Christian Bök's Eunoia makes the limit clearer though. Its constraint is not merely lexical or imagistic; it is internal, formal, infrastructural at the level of the vowel. Even with extra prompting, the system does not really understand that pressure. After telling it the constraint, it mostly notices the surface fact of the letter i and repeats the obvious emblem:

Emoji-only output for a Eunoia excerpt, with each line beginning with the blue information emoji on a white background. — Raw Eunoia attempt: the constraint is registered, but only as a blunt repeated token.

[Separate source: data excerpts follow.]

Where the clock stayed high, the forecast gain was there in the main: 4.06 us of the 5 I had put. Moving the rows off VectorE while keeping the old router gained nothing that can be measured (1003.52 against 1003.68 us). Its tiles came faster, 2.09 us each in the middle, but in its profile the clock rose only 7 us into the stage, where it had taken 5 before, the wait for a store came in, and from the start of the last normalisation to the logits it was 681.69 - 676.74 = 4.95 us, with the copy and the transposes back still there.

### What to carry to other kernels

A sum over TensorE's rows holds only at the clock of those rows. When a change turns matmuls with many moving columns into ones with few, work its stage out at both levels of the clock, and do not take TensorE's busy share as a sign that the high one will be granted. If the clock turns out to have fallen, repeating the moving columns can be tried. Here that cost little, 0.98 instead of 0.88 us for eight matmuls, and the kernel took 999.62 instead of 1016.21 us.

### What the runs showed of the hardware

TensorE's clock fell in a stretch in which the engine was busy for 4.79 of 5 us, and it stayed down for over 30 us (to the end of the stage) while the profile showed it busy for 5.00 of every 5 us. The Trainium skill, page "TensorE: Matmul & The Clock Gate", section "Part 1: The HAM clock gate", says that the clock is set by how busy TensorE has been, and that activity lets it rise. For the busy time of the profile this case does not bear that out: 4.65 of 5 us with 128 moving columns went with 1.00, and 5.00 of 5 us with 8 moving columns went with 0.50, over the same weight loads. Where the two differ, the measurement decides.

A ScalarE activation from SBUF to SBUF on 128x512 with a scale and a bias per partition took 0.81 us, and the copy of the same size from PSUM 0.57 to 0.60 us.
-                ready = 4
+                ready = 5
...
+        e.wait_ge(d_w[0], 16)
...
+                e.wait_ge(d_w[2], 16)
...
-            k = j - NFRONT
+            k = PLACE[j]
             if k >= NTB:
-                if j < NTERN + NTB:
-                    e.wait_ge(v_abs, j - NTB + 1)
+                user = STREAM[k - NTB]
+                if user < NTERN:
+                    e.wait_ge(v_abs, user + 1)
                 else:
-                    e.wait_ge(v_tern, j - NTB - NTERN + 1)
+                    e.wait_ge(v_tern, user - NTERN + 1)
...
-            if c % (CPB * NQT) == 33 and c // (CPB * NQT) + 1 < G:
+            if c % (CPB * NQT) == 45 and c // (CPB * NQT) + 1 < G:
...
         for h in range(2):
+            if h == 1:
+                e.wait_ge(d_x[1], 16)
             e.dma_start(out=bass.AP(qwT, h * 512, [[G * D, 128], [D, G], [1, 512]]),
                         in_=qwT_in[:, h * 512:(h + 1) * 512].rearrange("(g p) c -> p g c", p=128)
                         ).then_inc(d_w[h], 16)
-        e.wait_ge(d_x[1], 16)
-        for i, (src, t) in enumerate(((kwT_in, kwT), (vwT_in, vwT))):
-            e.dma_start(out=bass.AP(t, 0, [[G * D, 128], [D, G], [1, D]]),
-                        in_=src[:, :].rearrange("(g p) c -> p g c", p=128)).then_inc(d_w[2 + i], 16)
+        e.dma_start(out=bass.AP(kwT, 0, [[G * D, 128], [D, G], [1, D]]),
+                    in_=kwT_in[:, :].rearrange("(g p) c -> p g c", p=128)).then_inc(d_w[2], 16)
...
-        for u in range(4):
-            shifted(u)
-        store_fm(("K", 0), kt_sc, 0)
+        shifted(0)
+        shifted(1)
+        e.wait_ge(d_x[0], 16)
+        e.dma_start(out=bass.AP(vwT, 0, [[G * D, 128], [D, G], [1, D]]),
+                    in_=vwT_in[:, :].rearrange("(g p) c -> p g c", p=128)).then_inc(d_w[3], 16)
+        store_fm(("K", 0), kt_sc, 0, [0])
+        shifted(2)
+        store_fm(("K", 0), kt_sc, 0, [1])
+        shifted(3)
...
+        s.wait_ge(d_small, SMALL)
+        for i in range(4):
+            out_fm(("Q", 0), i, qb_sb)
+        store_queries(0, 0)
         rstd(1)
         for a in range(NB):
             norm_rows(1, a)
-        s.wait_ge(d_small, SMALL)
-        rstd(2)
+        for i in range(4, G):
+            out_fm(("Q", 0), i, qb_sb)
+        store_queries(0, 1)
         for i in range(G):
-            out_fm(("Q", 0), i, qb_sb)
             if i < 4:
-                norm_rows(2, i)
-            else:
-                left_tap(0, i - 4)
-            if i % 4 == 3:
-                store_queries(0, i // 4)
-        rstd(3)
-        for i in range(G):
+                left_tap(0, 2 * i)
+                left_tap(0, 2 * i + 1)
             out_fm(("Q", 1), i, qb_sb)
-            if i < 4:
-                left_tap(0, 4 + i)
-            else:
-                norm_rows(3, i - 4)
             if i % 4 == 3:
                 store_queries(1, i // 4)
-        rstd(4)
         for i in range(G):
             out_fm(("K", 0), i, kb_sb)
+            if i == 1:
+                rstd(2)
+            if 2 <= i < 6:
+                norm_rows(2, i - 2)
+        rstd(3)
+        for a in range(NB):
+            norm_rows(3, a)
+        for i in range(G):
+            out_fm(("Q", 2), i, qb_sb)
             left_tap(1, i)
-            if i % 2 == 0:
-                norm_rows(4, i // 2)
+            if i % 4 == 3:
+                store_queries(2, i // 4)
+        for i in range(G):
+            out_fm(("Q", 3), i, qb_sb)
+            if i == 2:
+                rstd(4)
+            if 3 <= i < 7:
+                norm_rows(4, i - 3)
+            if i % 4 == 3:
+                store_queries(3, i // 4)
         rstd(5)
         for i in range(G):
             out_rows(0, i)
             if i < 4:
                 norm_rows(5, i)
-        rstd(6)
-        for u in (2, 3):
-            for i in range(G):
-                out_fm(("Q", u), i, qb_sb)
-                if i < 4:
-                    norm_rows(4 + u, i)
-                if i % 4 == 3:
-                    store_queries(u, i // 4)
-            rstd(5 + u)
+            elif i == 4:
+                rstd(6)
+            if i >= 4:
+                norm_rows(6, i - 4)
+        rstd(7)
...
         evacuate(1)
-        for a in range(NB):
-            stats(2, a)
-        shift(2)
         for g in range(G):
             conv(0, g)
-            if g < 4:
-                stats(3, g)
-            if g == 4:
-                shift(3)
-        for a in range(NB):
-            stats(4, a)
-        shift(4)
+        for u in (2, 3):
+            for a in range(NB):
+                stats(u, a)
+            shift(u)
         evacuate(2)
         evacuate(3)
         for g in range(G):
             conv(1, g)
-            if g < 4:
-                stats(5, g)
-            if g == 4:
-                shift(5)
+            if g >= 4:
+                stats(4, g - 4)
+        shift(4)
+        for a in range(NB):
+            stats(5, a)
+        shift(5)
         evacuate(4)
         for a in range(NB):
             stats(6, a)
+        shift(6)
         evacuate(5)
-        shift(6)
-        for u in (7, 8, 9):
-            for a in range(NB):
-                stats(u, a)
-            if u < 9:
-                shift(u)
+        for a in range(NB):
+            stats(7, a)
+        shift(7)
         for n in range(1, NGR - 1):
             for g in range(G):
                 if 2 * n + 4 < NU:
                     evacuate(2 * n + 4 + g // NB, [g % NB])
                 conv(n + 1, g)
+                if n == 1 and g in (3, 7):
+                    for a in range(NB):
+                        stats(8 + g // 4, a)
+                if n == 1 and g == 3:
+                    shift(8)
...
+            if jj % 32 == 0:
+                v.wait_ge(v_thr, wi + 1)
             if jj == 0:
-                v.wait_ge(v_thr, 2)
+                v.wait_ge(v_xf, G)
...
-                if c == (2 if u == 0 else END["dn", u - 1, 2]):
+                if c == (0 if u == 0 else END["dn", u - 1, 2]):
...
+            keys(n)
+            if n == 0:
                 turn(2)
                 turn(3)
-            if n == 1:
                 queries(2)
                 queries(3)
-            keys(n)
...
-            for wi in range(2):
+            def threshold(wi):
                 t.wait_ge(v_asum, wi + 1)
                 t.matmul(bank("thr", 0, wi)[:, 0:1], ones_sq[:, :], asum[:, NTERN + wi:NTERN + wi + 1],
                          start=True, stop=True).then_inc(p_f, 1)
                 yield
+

Woven Eunoia sample showing source text interleaved with emoji renderings, still anchored by the repeated information emoji at the start of each emoji line. — Woven version of the same sample: easier to read, but still not actually carrying the excerpt's internal vowel logic.

Biases

There are lots of biases in this project; I chose some pretty safe poems to test with. And the LLM reveals its own biases too. I'm also not sure what a truly political text would look like, or how the LLM would internally censor itself, flatten the text, etc. as it rewrote what it's given. Or at least not without external prompting explaining the text, contextualizing it etc. so that it can at least try to preserve some semblance of its originary effect. (Essentially I guess like via poetics one can detect the harness of and adumbrate parts of the LLM's poetic process in some ways.)

Conclusion

If entire texts can be rendered this way -- at ease -- what sort of texts result? What's the point? Can emoji be literary? Can there be an emoji literature? Is such a thing sculptural, pictorial, mnemonic, poetic, comic? The uncertainty is certainly part of the appeal. You could turn this into a chrome extension, a camera filter, something else. Thanks for reading!